What Is DDSM? The Mammography Database Explained

DDSM stands for the Digital Database for Screening Mammography, a publicly available collection of 2,620 mammogram studies used to develop and test computer software that helps detect breast cancer. Originally funded by the U.S. Department of Defense Breast Cancer Research Program, it has become one of the most widely referenced datasets in breast cancer imaging research.

What the Database Contains

The DDSM includes mammogram images across three categories: normal, benign, and malignant. Each case comes with verified pathology information, meaning the diagnosis was confirmed through biopsy or other clinical follow-up rather than relying solely on a radiologist’s visual interpretation. This verification is what makes the dataset useful for training algorithms: the software can learn from images where the correct answer is already known.

The original images were scanned from film mammograms using laser scanners, producing 12-bit images with 4,096 levels of contrast. Spatial resolution varied depending on the scanner used, with roughly 30% of images at 0.085 mm resolution and the remaining 70% at 0.150 mm. The files were stored in a lossless JPEG format, which preserved all original image data without compression artifacts.

Why It Matters for Breast Cancer AI

The DDSM gave researchers a common benchmark. Before standardized datasets like this existed, teams developing computer-aided detection (CAD) systems had no consistent way to compare their results against one another. With a shared set of labeled images, different approaches could be tested on the same data and ranked by accuracy.

The dataset has been used in hundreds of studies. Object detection systems trained on DDSM data have achieved accuracy rates around 85% for identifying suspicious masses. More recent deep learning approaches that combine neural networks with image generation techniques have pushed accuracy to 89% on DDSM images. One system using the curated version of the dataset reported a 99% success rate in detecting and classifying breast masses, though performance varies significantly depending on the specific task and methodology.

These CAD systems are not designed to replace radiologists. They function as a second opinion, flagging areas in a mammogram that warrant closer inspection and helping clinicians catch abnormalities they might otherwise miss.

The Curated Version: CBIS-DDSM

The original DDSM, while groundbreaking, had practical limitations. Its lossless JPEG format was outdated and difficult to work with using modern software tools. The annotations marking the locations of masses and calcifications needed updating to meet current standards in computer vision research.

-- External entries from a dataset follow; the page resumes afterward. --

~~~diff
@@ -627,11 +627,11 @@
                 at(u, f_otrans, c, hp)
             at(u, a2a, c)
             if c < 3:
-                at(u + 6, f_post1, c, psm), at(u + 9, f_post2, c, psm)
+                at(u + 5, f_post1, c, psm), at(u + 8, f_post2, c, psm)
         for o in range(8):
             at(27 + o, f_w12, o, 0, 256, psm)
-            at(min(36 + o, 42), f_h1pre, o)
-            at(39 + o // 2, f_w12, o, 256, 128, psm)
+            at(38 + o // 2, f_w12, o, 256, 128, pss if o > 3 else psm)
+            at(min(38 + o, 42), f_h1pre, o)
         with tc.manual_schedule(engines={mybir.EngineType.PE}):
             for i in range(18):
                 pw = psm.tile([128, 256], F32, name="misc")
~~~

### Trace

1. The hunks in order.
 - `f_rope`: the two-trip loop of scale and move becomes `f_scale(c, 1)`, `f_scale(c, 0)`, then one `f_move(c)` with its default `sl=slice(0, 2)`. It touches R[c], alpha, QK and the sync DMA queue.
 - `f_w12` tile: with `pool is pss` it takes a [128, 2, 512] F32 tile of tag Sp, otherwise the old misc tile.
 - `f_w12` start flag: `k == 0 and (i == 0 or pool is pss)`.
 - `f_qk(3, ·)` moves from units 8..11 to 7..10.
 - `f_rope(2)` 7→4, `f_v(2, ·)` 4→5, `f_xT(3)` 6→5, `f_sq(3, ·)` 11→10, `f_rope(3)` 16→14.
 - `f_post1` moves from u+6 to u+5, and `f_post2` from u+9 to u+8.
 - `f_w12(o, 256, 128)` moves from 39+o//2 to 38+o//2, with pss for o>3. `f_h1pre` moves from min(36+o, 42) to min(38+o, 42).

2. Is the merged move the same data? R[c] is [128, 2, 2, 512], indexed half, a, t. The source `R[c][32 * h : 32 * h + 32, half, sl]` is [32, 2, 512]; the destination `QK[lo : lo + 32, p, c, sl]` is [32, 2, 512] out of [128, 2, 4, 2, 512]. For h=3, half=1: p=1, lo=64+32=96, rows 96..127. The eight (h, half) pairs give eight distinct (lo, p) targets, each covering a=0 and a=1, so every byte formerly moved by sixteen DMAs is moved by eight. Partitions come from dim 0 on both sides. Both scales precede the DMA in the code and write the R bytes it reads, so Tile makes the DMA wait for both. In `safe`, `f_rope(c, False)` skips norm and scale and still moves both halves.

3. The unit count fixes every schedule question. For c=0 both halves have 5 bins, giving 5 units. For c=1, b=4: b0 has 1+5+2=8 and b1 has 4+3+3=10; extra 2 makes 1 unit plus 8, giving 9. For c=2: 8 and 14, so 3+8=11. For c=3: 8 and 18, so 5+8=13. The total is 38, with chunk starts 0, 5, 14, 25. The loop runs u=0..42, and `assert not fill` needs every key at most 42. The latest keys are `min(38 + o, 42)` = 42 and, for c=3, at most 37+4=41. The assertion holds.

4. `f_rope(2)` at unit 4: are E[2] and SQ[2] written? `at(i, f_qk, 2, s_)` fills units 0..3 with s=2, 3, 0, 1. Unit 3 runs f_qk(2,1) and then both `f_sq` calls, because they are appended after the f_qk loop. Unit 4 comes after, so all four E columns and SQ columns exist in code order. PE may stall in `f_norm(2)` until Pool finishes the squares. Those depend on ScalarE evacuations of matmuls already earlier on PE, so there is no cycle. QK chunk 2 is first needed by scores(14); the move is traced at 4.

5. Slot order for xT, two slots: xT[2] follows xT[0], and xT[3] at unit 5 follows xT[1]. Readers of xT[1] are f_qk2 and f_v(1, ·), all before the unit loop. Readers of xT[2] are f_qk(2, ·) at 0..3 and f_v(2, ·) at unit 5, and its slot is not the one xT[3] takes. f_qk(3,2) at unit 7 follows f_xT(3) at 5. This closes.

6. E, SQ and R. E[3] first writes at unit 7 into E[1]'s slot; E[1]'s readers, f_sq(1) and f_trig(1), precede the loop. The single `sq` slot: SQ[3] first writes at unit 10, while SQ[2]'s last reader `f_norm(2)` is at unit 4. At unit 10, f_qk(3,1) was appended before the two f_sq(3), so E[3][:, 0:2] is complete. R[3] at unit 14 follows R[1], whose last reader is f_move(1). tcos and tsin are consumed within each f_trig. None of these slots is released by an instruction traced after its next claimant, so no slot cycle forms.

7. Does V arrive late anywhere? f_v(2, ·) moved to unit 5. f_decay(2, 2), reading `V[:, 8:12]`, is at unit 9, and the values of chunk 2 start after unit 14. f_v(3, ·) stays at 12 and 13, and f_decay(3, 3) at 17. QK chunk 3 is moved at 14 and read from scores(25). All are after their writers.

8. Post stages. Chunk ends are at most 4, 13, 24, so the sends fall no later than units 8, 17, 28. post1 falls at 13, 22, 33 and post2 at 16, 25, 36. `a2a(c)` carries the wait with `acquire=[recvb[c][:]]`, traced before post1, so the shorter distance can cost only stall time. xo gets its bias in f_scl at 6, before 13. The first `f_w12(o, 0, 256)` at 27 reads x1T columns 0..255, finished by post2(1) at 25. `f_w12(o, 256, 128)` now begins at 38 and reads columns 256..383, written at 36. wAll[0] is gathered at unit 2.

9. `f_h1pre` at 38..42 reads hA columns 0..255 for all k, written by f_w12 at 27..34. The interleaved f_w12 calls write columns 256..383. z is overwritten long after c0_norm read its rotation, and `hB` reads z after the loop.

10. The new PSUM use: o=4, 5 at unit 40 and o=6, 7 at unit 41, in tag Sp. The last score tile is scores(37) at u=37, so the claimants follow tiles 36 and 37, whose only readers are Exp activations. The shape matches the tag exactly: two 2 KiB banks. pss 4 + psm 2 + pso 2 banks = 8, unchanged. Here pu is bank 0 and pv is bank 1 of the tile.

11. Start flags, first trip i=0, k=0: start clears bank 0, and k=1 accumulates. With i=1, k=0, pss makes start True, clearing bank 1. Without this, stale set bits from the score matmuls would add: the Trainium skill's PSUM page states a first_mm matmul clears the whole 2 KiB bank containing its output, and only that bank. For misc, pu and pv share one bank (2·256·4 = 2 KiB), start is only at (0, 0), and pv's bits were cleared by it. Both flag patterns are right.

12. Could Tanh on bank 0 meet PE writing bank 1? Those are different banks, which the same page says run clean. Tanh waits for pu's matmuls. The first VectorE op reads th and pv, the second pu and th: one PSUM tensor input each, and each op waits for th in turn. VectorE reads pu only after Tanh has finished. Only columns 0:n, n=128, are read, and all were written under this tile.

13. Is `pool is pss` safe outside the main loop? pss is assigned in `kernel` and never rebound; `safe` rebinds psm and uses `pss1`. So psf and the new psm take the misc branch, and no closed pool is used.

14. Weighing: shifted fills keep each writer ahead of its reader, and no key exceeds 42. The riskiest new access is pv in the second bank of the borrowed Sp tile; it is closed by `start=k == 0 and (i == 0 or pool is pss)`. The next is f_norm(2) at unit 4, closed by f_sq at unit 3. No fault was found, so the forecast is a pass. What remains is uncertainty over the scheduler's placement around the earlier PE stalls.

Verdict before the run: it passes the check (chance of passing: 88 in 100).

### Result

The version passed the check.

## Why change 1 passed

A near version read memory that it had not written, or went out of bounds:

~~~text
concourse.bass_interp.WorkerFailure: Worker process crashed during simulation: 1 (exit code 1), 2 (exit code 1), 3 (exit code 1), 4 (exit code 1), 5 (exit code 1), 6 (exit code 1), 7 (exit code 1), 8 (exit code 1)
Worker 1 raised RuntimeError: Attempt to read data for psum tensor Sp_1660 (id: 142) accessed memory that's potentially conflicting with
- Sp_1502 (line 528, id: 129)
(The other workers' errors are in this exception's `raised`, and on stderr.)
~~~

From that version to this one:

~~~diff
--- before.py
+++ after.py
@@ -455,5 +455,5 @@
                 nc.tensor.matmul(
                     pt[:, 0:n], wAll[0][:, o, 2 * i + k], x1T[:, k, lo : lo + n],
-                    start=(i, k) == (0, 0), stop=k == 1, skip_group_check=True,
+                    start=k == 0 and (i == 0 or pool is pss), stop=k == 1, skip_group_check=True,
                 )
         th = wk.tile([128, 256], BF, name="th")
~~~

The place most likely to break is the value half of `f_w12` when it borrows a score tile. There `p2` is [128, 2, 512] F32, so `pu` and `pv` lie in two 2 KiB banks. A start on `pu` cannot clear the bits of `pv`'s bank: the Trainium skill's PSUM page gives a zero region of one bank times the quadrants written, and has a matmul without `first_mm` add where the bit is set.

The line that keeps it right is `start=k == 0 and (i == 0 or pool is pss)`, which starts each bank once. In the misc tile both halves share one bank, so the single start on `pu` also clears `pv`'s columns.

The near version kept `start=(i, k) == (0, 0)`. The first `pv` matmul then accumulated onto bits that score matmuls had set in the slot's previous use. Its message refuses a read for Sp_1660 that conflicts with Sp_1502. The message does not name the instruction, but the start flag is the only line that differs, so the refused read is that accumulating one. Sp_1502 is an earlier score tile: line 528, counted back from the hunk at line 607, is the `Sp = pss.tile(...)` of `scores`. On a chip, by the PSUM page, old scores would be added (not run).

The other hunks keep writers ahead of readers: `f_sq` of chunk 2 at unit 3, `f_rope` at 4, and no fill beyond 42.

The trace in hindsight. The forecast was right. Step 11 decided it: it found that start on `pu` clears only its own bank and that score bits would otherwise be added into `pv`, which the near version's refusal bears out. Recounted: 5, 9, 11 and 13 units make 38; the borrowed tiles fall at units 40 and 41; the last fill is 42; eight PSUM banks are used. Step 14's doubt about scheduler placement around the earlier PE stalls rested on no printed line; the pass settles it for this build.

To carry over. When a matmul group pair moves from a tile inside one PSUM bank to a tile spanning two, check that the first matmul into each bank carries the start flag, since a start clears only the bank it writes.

To address this, researchers created the CBIS-DDSM (Curated Breast Imaging Subset of DDSM). This updated version includes decompressed images, refreshed segmentation outlines and bounding boxes drawn by trained mammographers, and pathologic diagnoses formatted to match modern machine learning workflows. It contains 753 calcification cases and 891 mass cases, each with benign or malignant labels. The dataset is formatted similarly to the large-scale image collections that current deep learning models expect as input.

How to Access the Data

The CBIS-DDSM is hosted by The Cancer Imaging Archive (TCIA), a public repository of de-identified medical images maintained at the University of Arkansas for Medical Sciences. The full download is approximately 163.5 GB and requires a dedicated tool called the NBIA Data Retriever. Access is free, though the size of the dataset means you’ll need substantial storage space and a reliable internet connection.

The original DDSM has largely been superseded by the curated version for active research, but both remain available. Researchers working on breast cancer detection, image classification, or medical AI benchmarking continue to use CBIS-DDSM alongside newer datasets like INbreast and mini-MIAS, often testing their models across multiple collections to demonstrate generalizability.